VIPER
- VIPER:Coils of the Serpent Cover
- Designers: Scott Bennie and Steven S. Long
- Illustrators: Eric Lofgren (cover), various (interior)
- Publishers: Hero Games
- Publication: 2002 (5th ed.)
- Genres: Superhero fiction
- Systems: Hero System

= VIPER: Coils of the Serpent =

Role-plaing game supplement

VIPER: Coils of the Serpent is a role-playing supplement published by Hero Games for their Champions game, a genre of the Hero System. The book supports the Champions Universe super hero campaign setting.

==Description==
VIPER is a terrorist network composed of cells called "nests." The group provides players with a world-spanning challenge which nevertheless is often local in its specific threat.

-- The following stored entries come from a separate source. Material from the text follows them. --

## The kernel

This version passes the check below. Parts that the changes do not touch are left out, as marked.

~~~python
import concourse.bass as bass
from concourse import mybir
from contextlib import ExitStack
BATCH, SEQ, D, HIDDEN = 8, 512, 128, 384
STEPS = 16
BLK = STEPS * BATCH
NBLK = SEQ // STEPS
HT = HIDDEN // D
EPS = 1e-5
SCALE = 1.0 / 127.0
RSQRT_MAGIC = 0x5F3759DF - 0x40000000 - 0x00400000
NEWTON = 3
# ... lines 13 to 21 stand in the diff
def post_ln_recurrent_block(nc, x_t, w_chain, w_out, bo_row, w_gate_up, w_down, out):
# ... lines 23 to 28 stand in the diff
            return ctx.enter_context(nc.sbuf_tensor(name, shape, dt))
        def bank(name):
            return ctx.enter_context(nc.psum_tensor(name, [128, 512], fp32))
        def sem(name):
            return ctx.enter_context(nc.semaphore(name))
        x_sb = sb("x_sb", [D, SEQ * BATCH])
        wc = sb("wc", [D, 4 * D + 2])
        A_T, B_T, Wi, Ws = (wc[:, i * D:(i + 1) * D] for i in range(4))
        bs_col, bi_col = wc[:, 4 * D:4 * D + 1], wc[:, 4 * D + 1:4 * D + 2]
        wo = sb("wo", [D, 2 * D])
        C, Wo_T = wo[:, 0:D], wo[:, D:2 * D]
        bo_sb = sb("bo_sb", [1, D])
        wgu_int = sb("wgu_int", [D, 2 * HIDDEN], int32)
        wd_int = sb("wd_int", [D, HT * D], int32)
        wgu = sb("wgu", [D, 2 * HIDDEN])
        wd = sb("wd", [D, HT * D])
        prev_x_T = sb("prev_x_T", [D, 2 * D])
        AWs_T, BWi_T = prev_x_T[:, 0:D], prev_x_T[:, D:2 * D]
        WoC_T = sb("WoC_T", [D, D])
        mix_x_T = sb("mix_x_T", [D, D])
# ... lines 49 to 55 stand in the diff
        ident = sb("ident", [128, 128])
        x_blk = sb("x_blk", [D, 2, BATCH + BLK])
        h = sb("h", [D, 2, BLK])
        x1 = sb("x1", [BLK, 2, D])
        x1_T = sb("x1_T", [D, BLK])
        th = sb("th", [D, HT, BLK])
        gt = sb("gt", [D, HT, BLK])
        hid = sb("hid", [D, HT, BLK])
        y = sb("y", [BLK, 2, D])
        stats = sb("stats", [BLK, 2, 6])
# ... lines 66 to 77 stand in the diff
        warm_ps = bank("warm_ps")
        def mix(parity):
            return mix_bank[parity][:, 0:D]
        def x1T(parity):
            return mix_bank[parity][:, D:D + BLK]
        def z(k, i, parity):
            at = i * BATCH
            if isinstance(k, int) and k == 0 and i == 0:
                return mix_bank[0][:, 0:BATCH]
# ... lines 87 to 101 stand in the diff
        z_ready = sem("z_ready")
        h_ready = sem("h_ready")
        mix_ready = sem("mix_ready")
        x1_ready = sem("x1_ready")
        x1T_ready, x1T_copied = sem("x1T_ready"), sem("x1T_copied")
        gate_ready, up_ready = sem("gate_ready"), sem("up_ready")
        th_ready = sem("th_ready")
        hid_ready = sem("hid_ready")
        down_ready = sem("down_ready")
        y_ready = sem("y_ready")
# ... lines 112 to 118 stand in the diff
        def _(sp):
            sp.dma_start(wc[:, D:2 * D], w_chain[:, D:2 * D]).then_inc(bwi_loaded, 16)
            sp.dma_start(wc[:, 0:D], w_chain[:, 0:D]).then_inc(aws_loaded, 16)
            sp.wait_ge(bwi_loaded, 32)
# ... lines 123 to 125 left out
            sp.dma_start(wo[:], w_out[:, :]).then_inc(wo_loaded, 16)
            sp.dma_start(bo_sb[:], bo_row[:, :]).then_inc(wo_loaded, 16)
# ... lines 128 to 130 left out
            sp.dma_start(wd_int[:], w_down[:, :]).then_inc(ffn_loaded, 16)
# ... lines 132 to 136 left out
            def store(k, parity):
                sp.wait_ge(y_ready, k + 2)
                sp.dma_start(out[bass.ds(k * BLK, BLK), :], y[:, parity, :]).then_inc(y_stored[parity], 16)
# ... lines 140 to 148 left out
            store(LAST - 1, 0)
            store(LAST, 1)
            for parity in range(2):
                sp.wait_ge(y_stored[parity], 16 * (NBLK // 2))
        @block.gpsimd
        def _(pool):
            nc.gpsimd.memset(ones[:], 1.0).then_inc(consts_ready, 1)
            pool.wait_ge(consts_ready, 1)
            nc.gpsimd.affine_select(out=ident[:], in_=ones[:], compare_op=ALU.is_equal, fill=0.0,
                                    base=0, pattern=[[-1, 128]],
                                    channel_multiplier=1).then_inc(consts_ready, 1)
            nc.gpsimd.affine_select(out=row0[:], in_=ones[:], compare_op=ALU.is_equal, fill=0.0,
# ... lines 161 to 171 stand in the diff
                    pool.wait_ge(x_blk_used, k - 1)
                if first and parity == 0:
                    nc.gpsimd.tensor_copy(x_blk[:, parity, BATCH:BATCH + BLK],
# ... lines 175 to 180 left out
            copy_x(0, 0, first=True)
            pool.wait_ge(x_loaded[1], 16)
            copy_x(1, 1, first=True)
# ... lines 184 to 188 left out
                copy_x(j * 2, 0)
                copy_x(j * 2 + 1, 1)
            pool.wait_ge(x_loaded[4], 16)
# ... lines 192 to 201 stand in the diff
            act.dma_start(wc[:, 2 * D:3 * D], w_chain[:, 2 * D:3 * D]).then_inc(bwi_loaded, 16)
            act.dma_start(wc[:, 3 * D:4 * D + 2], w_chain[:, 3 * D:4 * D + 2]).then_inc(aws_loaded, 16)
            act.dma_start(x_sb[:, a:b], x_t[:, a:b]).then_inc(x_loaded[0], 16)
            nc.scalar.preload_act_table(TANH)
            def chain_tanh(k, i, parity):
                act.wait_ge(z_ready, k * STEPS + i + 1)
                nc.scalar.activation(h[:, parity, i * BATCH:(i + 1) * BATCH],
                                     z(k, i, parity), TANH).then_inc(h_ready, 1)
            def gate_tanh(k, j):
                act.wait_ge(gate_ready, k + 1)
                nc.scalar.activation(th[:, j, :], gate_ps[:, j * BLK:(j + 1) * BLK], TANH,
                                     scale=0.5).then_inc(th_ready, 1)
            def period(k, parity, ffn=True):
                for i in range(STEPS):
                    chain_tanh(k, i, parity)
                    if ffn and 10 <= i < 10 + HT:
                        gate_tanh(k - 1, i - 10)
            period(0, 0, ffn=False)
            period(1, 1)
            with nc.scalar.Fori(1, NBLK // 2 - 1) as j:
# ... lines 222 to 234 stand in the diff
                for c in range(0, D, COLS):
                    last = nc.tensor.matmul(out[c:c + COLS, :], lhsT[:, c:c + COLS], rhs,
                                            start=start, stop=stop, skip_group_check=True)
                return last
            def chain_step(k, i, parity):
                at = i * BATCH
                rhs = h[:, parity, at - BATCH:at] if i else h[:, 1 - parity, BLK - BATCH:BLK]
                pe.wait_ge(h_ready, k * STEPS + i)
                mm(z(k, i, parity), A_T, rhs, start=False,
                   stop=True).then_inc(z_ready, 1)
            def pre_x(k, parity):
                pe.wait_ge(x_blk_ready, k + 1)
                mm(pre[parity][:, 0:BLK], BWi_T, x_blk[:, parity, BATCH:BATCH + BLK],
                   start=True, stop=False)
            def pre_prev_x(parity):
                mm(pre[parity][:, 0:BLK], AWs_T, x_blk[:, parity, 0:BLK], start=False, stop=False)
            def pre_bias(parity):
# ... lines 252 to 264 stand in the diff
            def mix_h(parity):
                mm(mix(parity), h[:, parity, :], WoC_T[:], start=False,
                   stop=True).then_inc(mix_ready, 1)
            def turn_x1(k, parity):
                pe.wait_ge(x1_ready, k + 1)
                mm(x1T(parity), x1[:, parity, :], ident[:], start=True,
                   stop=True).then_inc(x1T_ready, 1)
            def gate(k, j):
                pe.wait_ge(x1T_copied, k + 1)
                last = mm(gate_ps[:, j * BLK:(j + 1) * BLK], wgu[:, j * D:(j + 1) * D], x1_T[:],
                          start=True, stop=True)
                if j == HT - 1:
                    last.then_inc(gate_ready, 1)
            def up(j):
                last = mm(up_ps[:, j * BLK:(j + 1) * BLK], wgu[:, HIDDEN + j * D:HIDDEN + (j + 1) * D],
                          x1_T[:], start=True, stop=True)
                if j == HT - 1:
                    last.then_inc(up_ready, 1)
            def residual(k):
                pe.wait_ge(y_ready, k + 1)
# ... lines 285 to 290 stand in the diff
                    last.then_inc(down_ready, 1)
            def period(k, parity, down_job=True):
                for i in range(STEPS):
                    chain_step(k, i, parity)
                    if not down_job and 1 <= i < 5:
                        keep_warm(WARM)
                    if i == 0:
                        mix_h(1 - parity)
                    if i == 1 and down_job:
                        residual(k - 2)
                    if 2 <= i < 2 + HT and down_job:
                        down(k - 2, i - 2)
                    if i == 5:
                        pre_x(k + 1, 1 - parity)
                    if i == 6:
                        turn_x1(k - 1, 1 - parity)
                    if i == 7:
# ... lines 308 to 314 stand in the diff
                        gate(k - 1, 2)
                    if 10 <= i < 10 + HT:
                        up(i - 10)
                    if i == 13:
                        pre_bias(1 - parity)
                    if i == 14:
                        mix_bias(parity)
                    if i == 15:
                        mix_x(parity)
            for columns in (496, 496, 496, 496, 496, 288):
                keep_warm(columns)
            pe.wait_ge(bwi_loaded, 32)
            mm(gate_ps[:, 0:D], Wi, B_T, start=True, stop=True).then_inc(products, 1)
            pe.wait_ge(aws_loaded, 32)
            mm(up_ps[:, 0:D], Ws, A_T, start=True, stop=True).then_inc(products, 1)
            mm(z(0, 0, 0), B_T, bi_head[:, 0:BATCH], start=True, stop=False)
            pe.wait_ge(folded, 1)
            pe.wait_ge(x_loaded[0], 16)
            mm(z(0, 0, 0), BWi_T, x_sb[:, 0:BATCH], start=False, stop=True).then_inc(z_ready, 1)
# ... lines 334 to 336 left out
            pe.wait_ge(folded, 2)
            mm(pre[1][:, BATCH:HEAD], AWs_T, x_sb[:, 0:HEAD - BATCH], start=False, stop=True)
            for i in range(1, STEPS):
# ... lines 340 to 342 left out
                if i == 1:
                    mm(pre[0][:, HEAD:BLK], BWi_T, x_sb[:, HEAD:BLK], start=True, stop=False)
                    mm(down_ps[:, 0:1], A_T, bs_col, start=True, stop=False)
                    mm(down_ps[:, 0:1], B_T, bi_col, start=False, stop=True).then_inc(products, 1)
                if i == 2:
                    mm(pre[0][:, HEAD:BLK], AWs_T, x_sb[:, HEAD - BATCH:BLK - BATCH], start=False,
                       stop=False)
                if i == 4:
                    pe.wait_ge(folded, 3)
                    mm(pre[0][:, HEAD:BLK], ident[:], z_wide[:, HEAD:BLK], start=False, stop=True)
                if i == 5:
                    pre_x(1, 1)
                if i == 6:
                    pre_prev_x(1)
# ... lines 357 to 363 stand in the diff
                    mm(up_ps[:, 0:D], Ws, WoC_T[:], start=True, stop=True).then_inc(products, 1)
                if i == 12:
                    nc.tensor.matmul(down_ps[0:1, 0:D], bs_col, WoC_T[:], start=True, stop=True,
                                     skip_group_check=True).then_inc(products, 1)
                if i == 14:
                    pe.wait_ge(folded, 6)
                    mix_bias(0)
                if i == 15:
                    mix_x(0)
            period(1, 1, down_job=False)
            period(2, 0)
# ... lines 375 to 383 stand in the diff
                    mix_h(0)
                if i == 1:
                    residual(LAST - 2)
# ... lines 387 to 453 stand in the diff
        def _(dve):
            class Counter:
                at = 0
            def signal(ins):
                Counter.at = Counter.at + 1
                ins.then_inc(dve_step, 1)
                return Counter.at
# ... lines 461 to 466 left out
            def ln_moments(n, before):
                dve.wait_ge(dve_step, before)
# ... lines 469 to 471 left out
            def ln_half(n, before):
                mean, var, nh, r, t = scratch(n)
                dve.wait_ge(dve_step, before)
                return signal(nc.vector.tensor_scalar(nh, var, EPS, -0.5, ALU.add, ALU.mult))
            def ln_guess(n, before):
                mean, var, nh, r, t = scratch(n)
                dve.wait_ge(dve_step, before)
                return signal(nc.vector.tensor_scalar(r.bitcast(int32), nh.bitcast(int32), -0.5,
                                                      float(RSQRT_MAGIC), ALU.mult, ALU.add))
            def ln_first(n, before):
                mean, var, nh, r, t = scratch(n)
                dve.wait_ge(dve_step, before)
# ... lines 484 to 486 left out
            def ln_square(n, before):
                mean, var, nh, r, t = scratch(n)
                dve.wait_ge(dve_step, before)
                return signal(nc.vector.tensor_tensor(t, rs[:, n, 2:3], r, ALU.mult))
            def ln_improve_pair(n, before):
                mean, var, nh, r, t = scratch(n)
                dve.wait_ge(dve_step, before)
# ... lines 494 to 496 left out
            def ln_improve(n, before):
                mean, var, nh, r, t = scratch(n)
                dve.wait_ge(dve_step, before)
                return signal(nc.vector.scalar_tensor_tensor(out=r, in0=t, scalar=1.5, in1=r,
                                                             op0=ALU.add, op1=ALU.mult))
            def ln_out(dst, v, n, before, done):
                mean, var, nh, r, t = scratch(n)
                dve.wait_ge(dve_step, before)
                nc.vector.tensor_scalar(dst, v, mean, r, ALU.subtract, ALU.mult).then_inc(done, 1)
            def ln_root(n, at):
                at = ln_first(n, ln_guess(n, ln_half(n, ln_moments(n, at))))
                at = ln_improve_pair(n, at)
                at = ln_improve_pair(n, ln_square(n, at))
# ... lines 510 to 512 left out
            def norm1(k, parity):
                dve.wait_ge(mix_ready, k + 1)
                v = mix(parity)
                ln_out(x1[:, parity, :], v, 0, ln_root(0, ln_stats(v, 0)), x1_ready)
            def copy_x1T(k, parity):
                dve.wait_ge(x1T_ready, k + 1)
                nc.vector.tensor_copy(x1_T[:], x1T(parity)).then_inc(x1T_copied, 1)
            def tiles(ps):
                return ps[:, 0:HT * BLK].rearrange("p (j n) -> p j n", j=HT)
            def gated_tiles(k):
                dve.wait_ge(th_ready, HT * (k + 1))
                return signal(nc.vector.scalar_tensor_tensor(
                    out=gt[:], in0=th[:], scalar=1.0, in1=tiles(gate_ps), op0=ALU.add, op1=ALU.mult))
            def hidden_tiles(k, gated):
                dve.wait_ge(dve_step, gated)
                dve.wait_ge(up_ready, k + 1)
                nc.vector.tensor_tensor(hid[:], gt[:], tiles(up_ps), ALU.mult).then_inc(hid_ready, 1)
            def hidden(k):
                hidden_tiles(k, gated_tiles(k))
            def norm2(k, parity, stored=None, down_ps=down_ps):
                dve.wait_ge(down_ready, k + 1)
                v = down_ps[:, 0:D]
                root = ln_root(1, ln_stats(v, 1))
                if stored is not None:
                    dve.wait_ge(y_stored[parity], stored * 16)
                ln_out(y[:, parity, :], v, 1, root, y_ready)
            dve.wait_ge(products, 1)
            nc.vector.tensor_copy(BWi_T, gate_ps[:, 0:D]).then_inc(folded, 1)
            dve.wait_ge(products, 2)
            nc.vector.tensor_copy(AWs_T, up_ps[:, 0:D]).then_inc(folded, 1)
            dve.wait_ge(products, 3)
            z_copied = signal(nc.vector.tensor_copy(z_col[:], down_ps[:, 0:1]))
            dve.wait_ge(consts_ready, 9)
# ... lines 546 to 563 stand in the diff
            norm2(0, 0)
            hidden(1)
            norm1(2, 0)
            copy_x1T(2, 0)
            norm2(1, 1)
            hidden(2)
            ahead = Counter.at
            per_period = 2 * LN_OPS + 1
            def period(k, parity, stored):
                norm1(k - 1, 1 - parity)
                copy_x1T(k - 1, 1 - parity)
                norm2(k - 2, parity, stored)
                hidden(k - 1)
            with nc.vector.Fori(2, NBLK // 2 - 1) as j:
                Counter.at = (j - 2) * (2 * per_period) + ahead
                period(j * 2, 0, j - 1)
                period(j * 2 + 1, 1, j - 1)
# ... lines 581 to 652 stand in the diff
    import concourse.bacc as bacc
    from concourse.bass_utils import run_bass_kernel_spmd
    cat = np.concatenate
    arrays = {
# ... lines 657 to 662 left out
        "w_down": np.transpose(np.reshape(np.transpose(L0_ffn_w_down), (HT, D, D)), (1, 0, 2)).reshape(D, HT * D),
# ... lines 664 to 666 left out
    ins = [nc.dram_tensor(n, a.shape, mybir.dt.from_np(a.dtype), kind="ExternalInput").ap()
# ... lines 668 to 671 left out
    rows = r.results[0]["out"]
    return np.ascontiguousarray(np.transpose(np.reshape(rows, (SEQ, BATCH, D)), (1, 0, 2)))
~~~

VIPER consists mainly of lower-powered agents who have access to high-tech gear supplied by the shadowy VIPER organization. The agents are often supported by super villains and ultimately led by a Nest Leader. The tone of the organization is designed to be adjustable by the game master. Depending on the needs of the campaign, they can either be campy mooks in costumes, or a ruthless conspiracy capable of crushing the characters like bugs. As written, VIPER tends more towards the Bronze Age style.

VIPER is one of the oldest properties still published by Hero Games. VIPER appeared in Champions at least as early as 1984.